I walked the other floors of this brothel, and in one particularly shadowy passageway a pimp with hash in his eyes and pan on his breath cornered me. He promised to take me to a different building to ‘fuck the youngest girls, all virgins’. I wanted to see the red light district, but I didn’t think I was ready to see what he wanted to show me. I pushed past him and got the hell out of there.

Took a taxi over to Dhongri and met up with Lavesh and his buddies. We watched Lavesh trace out the tattoo he would work on for the rest of the night. Shortly after 1 am, Raj (raspy voice, slight frame, one arm fully tattooed, light beard), said we would go take a ride on his 1970s, midnight Blue Enfield—the large size normally only given to Indian police and army officers which Raj had bought at auction.
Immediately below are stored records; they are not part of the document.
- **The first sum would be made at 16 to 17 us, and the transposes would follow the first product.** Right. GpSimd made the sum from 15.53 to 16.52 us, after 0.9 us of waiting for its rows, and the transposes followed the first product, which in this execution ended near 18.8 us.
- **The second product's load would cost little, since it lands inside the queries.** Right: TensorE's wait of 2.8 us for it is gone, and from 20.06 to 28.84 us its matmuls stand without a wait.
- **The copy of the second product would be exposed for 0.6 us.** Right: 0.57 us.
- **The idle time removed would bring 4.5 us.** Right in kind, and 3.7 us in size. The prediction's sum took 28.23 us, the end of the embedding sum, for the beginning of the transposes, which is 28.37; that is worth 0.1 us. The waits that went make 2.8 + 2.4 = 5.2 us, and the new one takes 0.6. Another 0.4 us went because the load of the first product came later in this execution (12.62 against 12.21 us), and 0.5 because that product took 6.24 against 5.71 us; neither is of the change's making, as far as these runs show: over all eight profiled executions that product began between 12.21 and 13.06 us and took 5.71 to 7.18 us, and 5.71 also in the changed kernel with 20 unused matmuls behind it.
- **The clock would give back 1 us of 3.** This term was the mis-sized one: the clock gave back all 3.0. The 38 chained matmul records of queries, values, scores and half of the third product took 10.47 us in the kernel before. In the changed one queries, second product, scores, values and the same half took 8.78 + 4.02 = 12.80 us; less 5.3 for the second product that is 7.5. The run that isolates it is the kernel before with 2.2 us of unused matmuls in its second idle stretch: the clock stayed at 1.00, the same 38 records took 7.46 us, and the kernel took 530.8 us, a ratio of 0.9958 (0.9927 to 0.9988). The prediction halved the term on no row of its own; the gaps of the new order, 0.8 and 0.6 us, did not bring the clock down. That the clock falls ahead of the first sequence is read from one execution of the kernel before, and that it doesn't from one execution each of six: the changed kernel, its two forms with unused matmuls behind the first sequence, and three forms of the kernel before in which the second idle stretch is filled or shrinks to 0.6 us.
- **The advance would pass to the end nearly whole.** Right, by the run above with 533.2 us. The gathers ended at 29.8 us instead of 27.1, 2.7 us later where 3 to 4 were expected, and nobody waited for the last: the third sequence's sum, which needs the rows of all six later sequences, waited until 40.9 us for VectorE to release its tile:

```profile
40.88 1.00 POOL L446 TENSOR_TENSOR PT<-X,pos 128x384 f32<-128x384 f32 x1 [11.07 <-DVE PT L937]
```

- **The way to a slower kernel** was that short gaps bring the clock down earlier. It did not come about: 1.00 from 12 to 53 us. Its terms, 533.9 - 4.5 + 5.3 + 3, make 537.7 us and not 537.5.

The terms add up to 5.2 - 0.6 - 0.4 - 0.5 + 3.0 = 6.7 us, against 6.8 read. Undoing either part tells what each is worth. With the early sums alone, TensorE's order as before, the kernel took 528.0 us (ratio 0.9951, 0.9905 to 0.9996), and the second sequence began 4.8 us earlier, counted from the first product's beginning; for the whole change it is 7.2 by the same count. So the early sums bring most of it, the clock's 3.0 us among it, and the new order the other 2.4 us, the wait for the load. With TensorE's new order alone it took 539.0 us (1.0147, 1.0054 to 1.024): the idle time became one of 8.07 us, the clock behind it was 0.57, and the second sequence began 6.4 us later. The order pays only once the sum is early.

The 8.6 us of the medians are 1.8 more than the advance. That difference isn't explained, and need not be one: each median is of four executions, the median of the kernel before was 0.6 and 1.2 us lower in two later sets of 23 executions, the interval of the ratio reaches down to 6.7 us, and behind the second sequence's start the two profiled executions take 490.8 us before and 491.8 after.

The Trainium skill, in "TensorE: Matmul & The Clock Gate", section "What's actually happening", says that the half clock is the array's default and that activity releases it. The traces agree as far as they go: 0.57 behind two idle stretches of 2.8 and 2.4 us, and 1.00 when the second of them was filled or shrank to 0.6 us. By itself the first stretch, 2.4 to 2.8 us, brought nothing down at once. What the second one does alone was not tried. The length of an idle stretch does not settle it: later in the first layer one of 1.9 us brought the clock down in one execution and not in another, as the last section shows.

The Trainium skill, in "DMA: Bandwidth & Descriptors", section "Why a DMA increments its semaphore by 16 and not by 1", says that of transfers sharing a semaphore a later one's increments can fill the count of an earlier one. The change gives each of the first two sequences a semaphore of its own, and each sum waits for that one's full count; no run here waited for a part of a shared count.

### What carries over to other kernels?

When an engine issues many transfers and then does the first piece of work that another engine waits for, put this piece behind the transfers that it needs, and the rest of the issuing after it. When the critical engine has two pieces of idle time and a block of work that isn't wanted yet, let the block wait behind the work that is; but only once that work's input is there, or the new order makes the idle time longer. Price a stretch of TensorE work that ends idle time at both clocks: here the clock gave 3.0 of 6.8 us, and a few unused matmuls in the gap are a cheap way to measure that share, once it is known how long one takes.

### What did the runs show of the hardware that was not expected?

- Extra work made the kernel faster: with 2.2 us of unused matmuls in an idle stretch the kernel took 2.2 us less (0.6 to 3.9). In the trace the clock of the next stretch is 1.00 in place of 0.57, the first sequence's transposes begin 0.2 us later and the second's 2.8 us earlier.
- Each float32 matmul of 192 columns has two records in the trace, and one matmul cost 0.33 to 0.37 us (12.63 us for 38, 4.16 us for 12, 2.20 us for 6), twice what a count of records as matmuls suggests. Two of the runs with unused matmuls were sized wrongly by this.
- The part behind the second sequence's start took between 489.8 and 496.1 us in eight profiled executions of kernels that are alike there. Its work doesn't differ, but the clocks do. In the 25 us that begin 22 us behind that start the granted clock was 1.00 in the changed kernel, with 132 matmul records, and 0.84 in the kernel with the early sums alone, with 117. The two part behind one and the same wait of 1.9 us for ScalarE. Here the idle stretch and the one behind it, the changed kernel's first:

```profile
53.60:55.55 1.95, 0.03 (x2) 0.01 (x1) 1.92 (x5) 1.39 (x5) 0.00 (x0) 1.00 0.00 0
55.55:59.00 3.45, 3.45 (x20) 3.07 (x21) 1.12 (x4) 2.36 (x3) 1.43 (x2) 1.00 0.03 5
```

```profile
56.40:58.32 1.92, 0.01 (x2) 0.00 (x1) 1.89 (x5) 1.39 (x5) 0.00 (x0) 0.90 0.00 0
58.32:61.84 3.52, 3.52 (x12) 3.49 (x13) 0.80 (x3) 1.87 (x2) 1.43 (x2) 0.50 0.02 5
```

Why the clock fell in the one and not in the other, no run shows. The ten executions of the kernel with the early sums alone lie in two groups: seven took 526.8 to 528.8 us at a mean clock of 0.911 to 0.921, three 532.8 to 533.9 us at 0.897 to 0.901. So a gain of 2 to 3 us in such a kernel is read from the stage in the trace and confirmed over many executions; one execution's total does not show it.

He kick-started the bike, and the Enfield started with its characteristic low grumble, and we sped off into the night. 

First we rode by the Gateway of India, what one author described as the “grandest exit way in history” (it was completed in 1924, and the last British troops left through the Gateway only 24 years later in 1948). Across the street, the Taj Hotel, attacked by terrorists in 2008 when I was living in Bombay, now has a tall white fence with spikes on the top guarding the entry way. We cruised along Marine Drive (fulfilling one of my dreams to ride this most famous of Mumbai streets on an Enfield). Raj, to illustrate a point he made to me earlier that many of his countrymen mindlessly follow each other like monkeys, accelerated past a group of four other bikers. Twenty seconds later, he ground to an angled halt with back tire doing a controlled slide outward (kya style hai!) as the four other bikers rushed past us in an effort to match our earlier speed. Just down the road, a man lifted child beggars into the back of a truck, their work done for the day. On either side of us, young couples sat talking to each other. 

Sitting on the sea wall, Raj and I discussed the stories from the Mahabharata and more contemporary issues such as the corruption in Indian politics. Every five minutes, massage wallahs approached us, asking if we would like head and neck massages. Raj then shared his personal frustrations—a street fighter and competitive runner when he was young, he trained as a chef in London and bounced around between kitchens of the top hotels in Mumbai. But five years ago, his father passed away, and he had to take a government job in the railway ministry in order to support his family. 

We jumped on the bike again, and, after clearing a police checkpoint (new initiative to crackdown on drunk driving)—Raj flashed his government employee ID and we went quickly through—we passed Chowpatty Beach where three years earlier I had smooched an Indian journalist in a monsoon downpour. 

We climbed up the hill towards Nariman Point past the Hanging Gardens, and I stood on the back pegs of the bike to look out over the “necklace” formed by the lights along Marine Drive. Raj recounted his bike accident here two years earlier, when he was racing a car on New Years Eve. The car’s driver, pissed that he was losing the race, bumped the back of Raj’s bike, sending him down the hill and knocking him unconscious. As light rain began trickling down, we rode through Breach Candy, past the US consulate and Mukesh Ambani’s new 27-storey house complete with three helipads. 

At the Worli sea face, we again got off the bike just as the rain thickened to a downpour and the sea churned up. Raj and I stood facing the sea, arms and chest to the sky, opening ourselves to the water coming at us from the sea and sky. I felt as if God was cleansing me from the red light district I had walked through three hours before. I twirled around, to stay warm, spin some of the water off me, and to express my jubilation for the moment.